6. 3. 2. Taux d’oubli et effet de pratique distribuée

Ces observations mettent en évidence plusieurs points. Premièrement, nos résultats révèlent l’importance d’inclure plusieurs modalités du facteur DR dans les expériences, et de ne pas tirer de conclusions définitives sur l’effet d’un facteur lorsqu’on a testé la rétention après un DR unique. Ces considérations valent pour les facteurs IIR et agencement, mais également pour d’autres comme par exemple la modalité des essais (Etude seule versus Test-étude ; e.g., Wheeler, Ewers, & Buonanno, 2003). En effet, les effets observés peuvent être différents, voire opposés, lorsqu’on fait varier la durée du DR. Cela explique peut-être pourquoi, dans la littérature, des effets parfois contradictoires ont été observés ; les DR choisis correspondaient peut-être à des DR pour lesquels il n’y avait pas de différences entre les conditions, tandis que d’autres DR auraient pu mettre en évidence des effets. Il serait par conséquent très intéressant de répliquer les Expériences 1 et 2 avec des DR différents. Selon notre interprétation que l’agencement expansif est associé à un taux d’oubli plus faible, alors l’écart entre les agencements devrait se creuser, tout comme dans l’Expérience 3. À l’inverse, il devrait se resserrer pour un DR plus court.
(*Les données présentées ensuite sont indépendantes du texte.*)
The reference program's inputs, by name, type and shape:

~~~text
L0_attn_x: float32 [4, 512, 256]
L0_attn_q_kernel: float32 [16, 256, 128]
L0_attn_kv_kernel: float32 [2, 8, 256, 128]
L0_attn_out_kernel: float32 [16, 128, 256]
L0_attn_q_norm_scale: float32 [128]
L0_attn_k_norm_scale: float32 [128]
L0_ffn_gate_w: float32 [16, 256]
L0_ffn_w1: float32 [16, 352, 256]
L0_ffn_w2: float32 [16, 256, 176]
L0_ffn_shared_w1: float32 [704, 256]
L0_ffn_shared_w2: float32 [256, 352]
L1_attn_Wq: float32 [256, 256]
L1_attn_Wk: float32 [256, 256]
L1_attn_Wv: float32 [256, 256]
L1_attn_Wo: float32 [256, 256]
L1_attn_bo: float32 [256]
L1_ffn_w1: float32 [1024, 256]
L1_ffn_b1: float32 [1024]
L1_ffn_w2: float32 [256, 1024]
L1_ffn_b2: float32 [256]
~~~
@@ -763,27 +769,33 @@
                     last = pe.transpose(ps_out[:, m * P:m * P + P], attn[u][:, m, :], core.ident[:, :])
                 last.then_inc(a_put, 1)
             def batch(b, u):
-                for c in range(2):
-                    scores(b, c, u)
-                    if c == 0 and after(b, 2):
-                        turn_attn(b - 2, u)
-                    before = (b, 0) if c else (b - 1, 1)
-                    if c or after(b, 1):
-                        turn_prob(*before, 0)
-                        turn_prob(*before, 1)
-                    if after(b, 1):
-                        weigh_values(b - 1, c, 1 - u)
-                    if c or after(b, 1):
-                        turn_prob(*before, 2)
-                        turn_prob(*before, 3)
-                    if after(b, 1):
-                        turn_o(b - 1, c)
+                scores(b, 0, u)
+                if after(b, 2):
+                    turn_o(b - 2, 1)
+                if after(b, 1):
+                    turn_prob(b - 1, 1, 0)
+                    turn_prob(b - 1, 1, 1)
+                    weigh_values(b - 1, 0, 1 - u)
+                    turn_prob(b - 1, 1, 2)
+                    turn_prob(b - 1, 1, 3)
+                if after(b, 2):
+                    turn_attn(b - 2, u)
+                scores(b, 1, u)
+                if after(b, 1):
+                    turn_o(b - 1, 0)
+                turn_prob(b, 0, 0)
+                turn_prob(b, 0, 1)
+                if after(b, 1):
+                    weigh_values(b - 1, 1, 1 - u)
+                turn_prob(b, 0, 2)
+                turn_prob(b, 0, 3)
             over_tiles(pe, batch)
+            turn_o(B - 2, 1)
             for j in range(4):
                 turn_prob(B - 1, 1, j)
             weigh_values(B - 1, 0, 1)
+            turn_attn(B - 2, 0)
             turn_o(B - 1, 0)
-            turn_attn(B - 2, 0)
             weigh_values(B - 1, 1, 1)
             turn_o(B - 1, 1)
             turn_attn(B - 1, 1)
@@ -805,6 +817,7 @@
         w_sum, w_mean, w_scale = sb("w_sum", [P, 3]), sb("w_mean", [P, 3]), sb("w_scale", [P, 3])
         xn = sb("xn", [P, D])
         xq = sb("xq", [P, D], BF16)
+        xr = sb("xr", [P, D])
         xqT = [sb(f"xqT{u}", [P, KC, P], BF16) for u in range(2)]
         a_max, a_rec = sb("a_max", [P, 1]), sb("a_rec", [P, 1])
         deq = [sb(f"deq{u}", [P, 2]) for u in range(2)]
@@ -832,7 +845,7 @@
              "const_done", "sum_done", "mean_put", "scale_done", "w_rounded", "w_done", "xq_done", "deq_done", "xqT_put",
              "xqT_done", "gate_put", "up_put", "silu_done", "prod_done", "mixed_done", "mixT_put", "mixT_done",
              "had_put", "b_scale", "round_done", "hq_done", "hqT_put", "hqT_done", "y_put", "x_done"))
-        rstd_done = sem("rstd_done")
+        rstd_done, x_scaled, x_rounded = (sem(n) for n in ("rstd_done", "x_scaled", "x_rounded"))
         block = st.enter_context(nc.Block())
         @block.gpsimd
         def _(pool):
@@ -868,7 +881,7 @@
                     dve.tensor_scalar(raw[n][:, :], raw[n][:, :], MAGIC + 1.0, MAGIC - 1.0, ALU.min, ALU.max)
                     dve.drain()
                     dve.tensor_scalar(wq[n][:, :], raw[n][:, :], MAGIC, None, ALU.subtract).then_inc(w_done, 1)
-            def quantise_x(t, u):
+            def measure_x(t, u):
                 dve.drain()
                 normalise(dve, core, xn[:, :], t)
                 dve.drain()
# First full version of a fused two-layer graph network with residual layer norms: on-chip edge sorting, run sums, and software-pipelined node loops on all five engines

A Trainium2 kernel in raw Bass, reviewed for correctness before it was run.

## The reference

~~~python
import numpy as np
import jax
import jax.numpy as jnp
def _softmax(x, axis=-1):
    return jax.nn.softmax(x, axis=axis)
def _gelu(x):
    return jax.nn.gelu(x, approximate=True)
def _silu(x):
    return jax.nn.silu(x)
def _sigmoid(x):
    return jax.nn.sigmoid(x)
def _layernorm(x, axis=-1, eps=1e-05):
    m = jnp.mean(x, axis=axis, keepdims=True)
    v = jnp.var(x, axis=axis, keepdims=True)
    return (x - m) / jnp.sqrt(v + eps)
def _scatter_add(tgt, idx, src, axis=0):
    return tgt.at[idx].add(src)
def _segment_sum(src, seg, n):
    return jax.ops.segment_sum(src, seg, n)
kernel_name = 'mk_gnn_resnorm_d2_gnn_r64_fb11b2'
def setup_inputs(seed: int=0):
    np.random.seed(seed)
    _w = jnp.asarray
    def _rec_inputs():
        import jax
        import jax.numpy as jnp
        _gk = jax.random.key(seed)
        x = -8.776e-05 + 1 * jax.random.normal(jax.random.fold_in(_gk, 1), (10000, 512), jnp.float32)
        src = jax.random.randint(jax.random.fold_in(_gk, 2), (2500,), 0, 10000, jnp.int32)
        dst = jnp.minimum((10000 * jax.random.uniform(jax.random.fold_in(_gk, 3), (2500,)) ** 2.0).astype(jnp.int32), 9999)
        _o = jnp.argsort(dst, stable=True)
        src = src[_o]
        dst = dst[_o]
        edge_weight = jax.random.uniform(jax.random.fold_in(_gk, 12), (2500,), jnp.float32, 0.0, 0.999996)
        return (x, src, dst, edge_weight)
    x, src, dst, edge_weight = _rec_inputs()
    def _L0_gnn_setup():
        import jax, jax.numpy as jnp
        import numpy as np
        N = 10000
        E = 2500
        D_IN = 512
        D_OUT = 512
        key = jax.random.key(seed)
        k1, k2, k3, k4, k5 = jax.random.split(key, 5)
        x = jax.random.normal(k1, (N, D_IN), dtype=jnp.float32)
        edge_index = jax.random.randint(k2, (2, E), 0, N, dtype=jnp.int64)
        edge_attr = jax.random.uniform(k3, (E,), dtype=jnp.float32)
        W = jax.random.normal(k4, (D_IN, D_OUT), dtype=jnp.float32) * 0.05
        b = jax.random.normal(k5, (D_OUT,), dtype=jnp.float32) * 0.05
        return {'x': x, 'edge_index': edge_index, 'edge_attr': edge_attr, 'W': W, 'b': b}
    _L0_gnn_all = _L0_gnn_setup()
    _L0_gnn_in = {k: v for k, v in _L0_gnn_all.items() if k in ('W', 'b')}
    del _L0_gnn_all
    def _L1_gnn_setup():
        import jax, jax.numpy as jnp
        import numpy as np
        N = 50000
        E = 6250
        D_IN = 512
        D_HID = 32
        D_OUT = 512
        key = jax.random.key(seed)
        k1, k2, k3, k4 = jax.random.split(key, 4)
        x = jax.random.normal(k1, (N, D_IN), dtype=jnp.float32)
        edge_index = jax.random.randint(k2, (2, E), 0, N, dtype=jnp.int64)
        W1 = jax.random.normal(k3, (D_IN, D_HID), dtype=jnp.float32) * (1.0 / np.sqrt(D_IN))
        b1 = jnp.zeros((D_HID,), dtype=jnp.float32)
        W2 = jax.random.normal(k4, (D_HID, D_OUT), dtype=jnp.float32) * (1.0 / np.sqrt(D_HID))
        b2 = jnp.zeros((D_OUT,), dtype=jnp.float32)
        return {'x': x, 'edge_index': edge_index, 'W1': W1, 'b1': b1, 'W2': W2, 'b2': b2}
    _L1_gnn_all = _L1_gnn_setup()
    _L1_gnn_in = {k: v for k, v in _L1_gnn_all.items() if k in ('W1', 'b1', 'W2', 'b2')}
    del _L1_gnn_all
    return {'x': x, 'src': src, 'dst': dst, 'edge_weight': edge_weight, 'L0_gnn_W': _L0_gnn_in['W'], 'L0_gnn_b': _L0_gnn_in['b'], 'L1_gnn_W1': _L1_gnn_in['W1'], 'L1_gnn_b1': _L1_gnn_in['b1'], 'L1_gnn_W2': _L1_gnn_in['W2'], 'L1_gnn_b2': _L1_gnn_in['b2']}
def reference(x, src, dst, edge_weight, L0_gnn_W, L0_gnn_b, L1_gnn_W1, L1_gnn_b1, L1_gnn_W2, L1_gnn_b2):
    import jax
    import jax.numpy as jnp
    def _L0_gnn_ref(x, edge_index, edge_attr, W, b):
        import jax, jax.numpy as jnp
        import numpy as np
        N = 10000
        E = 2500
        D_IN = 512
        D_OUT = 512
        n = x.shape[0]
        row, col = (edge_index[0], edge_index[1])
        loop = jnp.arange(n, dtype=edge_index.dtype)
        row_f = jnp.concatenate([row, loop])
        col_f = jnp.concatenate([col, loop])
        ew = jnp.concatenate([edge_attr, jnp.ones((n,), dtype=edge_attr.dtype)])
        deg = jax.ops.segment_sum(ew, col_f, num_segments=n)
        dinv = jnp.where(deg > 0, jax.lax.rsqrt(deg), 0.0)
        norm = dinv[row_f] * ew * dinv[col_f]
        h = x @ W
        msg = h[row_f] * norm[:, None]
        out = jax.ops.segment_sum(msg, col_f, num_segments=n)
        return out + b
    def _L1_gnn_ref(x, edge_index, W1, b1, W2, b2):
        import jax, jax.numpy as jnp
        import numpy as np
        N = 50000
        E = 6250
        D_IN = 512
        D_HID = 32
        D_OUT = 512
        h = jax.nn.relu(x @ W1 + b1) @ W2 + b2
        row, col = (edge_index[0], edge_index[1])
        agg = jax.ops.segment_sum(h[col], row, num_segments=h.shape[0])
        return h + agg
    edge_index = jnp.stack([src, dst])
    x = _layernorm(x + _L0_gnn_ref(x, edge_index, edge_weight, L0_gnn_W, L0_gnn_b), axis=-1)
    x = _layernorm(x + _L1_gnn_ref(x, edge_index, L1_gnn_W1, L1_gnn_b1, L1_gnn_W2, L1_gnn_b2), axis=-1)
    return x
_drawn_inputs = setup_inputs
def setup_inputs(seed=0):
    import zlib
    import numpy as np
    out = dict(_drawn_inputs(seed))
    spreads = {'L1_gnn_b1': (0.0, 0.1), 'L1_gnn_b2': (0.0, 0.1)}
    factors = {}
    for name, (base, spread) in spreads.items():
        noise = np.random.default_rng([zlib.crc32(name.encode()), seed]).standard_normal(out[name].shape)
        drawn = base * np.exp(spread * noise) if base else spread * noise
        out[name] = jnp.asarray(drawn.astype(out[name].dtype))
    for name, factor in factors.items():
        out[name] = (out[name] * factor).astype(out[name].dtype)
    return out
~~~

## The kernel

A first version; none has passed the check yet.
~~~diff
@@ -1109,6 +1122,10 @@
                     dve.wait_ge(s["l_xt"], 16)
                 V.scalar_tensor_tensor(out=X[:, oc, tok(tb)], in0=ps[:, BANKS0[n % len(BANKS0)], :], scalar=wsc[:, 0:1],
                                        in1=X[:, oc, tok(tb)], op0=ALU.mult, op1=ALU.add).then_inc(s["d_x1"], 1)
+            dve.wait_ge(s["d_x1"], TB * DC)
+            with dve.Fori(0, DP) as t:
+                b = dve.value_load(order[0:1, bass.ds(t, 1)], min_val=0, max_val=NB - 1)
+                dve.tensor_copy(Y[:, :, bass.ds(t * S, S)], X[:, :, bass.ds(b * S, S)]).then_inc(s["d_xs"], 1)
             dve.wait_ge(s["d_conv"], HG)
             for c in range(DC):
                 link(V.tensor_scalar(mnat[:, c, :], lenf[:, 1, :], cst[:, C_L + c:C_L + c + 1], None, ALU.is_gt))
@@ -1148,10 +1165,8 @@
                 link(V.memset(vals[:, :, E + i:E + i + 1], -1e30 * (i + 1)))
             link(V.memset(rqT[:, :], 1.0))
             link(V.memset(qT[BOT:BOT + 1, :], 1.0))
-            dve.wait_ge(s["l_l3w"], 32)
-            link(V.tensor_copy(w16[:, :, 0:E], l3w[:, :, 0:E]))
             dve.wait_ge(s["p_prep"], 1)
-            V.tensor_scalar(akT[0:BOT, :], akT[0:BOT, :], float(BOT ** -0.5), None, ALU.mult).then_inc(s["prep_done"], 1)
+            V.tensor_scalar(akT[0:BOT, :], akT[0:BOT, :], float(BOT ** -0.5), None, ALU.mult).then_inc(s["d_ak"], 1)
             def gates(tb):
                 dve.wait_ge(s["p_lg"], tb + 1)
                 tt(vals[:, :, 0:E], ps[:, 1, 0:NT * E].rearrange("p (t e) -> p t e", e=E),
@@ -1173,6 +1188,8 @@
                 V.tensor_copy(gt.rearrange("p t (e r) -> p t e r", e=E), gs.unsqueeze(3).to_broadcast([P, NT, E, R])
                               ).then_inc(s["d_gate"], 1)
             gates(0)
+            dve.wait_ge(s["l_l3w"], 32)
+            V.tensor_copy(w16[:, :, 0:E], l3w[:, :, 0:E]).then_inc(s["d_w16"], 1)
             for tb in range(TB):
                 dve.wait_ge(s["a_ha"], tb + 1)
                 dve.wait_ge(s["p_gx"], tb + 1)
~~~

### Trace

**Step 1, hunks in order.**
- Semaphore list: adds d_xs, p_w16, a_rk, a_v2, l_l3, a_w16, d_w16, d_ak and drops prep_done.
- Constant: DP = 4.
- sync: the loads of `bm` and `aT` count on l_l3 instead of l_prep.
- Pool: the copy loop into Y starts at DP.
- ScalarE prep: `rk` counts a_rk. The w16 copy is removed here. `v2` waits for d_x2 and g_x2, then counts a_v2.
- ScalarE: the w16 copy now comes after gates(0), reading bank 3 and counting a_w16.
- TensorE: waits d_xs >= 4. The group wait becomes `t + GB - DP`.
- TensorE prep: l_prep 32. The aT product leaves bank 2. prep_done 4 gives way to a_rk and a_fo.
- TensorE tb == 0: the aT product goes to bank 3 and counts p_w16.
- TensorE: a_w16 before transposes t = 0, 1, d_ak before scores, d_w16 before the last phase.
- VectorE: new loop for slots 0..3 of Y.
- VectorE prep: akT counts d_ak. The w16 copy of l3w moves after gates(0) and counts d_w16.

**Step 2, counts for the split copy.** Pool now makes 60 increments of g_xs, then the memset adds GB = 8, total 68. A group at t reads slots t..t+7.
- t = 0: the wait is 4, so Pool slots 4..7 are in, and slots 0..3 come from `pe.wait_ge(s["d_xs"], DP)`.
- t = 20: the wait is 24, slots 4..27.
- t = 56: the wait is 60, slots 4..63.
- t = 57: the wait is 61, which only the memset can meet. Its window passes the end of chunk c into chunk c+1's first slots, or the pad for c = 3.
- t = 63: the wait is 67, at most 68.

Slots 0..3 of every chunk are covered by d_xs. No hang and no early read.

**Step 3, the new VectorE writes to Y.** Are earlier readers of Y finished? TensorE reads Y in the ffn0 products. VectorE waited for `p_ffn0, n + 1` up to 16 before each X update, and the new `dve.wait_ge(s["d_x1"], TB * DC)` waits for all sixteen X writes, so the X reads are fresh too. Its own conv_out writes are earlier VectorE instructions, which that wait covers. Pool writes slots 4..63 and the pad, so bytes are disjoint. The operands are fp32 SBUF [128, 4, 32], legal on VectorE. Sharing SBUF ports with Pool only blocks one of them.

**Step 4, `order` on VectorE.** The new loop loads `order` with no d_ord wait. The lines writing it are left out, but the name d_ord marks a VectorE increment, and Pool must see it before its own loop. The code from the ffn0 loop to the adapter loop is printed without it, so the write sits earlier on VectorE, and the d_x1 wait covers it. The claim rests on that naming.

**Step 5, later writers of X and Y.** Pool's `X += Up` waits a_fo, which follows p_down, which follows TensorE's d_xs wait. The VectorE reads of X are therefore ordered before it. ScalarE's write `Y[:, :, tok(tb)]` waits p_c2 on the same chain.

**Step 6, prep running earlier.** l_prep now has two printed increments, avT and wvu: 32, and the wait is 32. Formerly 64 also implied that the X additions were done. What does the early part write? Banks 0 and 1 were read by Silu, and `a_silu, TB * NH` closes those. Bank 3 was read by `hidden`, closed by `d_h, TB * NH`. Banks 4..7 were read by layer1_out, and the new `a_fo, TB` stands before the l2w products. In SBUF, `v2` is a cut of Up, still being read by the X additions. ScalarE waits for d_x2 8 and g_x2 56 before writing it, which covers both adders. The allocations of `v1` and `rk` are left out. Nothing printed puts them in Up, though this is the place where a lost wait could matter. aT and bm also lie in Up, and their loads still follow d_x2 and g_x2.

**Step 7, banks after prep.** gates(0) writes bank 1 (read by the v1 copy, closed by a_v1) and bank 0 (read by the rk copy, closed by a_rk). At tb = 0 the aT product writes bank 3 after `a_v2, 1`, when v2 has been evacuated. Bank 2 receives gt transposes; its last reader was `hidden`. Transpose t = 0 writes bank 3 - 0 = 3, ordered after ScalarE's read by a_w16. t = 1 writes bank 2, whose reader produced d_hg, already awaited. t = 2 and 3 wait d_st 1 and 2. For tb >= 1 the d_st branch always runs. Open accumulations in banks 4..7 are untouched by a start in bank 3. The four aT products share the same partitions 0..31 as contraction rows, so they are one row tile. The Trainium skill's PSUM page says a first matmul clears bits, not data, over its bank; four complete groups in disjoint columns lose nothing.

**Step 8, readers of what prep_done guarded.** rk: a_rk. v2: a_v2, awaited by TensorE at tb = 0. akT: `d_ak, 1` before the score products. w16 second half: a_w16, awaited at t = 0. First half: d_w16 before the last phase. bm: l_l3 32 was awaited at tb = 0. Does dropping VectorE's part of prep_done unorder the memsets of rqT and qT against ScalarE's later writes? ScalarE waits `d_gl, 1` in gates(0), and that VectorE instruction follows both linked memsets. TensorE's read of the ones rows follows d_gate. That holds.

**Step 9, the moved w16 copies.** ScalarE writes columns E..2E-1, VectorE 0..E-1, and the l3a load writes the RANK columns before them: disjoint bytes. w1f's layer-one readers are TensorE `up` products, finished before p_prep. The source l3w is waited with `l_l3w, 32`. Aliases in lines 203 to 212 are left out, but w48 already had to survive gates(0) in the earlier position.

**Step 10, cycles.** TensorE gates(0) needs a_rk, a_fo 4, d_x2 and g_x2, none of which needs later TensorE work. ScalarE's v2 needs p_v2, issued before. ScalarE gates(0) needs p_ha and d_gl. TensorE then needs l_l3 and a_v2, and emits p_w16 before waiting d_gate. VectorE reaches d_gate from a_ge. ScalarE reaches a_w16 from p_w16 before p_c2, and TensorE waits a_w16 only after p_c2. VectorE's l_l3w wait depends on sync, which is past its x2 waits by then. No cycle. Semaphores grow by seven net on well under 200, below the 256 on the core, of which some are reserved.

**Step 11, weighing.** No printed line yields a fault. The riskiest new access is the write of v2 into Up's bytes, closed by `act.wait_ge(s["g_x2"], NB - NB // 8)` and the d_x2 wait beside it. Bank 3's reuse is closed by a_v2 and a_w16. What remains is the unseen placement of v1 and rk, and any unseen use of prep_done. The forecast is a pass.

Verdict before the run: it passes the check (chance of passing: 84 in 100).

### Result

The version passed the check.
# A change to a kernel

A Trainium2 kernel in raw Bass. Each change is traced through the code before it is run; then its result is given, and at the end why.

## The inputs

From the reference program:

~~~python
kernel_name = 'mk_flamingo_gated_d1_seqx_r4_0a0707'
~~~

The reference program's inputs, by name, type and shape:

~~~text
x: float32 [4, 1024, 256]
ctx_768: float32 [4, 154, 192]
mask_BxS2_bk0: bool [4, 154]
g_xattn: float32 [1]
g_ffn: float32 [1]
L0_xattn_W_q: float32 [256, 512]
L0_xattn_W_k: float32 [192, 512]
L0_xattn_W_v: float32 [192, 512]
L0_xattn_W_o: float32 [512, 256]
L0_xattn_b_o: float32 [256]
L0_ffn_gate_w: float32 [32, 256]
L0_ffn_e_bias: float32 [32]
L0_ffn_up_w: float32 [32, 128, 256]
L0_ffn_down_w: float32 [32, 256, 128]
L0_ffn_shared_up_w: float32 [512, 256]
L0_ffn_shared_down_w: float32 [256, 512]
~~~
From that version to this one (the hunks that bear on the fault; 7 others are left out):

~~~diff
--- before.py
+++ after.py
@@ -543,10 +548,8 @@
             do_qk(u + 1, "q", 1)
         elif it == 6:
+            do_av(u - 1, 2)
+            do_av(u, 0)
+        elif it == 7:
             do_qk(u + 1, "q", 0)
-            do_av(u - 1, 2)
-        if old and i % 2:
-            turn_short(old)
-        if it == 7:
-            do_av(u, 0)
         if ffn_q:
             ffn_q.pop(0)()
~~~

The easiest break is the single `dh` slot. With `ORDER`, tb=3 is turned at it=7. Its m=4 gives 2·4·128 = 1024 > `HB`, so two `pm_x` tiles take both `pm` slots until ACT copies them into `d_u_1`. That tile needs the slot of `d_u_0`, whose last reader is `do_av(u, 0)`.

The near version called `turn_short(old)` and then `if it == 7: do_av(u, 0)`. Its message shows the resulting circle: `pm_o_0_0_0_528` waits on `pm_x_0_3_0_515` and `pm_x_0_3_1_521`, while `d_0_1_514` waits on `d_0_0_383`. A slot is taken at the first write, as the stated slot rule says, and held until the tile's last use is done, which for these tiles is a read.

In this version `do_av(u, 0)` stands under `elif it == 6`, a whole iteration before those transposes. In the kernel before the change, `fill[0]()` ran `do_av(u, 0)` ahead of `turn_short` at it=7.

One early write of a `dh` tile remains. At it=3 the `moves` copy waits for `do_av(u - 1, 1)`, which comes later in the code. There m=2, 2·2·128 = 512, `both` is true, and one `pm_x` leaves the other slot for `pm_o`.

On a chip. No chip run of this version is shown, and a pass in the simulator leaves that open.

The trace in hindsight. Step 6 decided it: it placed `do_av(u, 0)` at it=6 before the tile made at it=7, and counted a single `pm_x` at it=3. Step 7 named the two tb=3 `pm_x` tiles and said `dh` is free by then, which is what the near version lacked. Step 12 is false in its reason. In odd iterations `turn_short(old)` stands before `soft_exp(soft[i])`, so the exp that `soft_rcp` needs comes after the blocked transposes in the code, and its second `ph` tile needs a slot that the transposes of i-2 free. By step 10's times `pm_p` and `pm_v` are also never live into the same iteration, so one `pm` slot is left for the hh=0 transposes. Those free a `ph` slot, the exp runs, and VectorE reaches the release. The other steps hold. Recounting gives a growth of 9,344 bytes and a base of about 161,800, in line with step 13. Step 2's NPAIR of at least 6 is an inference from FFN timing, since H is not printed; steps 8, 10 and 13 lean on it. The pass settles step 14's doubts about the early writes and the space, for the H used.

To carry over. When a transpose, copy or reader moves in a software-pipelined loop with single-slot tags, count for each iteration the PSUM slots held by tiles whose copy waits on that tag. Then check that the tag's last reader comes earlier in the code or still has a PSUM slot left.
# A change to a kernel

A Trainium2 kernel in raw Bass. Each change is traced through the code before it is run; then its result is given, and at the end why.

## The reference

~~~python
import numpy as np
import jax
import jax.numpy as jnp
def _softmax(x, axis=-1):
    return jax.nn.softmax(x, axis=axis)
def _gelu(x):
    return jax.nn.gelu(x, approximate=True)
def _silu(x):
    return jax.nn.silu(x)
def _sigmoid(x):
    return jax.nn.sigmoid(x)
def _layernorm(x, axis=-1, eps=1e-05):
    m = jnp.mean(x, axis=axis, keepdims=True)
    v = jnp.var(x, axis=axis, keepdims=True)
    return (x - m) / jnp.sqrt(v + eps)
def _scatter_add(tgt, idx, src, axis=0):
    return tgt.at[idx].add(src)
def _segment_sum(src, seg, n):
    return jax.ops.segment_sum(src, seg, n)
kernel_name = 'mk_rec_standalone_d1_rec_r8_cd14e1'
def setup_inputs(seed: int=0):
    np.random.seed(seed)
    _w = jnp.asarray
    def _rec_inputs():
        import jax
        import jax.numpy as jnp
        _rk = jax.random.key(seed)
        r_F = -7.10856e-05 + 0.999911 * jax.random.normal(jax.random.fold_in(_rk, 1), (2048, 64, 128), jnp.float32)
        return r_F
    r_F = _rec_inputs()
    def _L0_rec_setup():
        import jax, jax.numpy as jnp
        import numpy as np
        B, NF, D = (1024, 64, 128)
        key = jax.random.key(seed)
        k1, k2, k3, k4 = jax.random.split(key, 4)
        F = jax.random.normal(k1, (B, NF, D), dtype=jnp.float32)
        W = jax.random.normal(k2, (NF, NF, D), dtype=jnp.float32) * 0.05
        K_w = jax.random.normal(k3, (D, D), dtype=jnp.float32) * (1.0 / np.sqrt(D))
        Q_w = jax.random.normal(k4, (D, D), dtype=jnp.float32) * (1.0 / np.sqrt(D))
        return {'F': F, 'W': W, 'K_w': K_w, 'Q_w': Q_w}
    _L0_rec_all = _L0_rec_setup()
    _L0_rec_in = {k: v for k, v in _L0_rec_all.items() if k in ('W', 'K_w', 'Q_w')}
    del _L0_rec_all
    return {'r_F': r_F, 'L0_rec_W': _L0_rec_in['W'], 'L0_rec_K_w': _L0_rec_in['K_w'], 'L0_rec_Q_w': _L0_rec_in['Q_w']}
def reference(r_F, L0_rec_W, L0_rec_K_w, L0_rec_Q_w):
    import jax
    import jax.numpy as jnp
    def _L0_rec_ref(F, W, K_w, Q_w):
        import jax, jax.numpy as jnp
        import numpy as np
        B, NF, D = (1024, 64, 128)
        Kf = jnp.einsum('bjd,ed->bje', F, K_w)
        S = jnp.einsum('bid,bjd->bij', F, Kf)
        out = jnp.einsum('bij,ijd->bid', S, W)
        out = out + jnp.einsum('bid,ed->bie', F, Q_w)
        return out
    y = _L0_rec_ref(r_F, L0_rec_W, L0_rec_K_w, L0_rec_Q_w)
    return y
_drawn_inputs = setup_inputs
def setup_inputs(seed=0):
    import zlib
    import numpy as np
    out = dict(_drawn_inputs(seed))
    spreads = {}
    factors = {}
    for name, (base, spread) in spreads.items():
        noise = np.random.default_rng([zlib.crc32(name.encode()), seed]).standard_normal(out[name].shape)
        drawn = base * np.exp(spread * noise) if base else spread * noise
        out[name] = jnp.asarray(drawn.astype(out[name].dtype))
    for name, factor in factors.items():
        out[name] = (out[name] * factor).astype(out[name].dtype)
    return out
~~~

Deuxièmement, ces constatations nous amènent à suggérer que, dans les études sur l’effet de pratique distribuée, il serait avantageux d’adopter une nouvelle perspective. En effet, les auteurs s’intéressent classiquement à l’effet de l’IIR (c’est-à-dire quel est l’IIR optimal) en fonction du DR. A contrario, on pourrait plutôt comparer la rétention induite par chacun des IIR en fonction du DR. Ce changement de perspective serait associé à un remaniement des figures représentant les résultats. Concrètement, l’axe des abscisses représenterait le délai de rétention (et non plus les IIR) tandis que les différents IIR (et non plus les DR) seraient représentés par des courbes différentes. Cette nouvelle façon de considérer les données aurait l’avantage, selon nous, de rendre plus facile l’interprétation des courbes. Par exemple, dans l’ancienne perspective, on pouvait interpréter les courbes de la façon suivante : « Au fur et à mesure que le DR augmente, l’IIR optimal augmente également ». La même observation dans la nouvelle perspective deviendrait : « Avec l’augmentation du DR, on assiste à l’avènement progressif de la supériorité des longs IIR ». À titre d’exemple, nous avons transformé la représentation graphique des résultats de Glenberg (1976, représentés dans la Figure 2 dans la section 1.3.1) ; la nouvelle mise en forme est présentée dans la Figure 31.

Figure 31 : Reproduction des résultats de l’Expérience 1 de Glenberg (1976). Taux de rappel en fonction du délai de rétention (abscisses) et de la durée de l’IIR (couleur).

De la même façon sont représentés dans la Figure 32 les résultats de l’étude de Cepeda et al. (2008), figure qui peut être comparée avec la Figure 4 de la section 1.3.2. On notera que, dans ces deux figures, est retrouvée la forme classique de la courbe d’oubli.

Figure 32 :Reproduction des résultats de l’étude de Cepeda et al. (2008). Taux de rappel en fonction du délai de rétention (abscisses) et de la durée de l’IIR (couleur).

L’observation de ces courbes révèle que des IIR de longue durée sont souvent associés à la fois aux performances de rétention les plus élevées et également aux taux d’oubli les plus faibles. C’est le cas par exemple des conditions où l’IIR est de 20 items dans l’étude de Glenberg (1976), et de 21 jours dans l’étude de Cepeda et al. (2008). Il nous semble qu’il serait plus simple d’expliquer ces résultats en essayant de comprendre en quoi l’IIR influence la courbe d’oubli. La courbe d’oubli suit une forme connue (e.g., Wixted & Carpenter, 2007 ; Wixted & Ebbesen, 1991), dont deux paramètres peuvent varier : d’une part, l’ordonnée à l’origine, c’est-à-dire les performances réalisées immédiatement à la suite de l’apprentissage et, d’autre part, la pente, c’est-à-dire la vitesse de déclin des souvenirs. Nous pensons que la théorie de la récupération en phase d’étude pourrait être améliorée pour pouvoir rendre compte de ces phénomènes, notamment en considérant que la récupération pourrait avoir des effets différentiels à la fois sur la force d’un souvenir et sur son taux de déclin (i.e., sa résistance).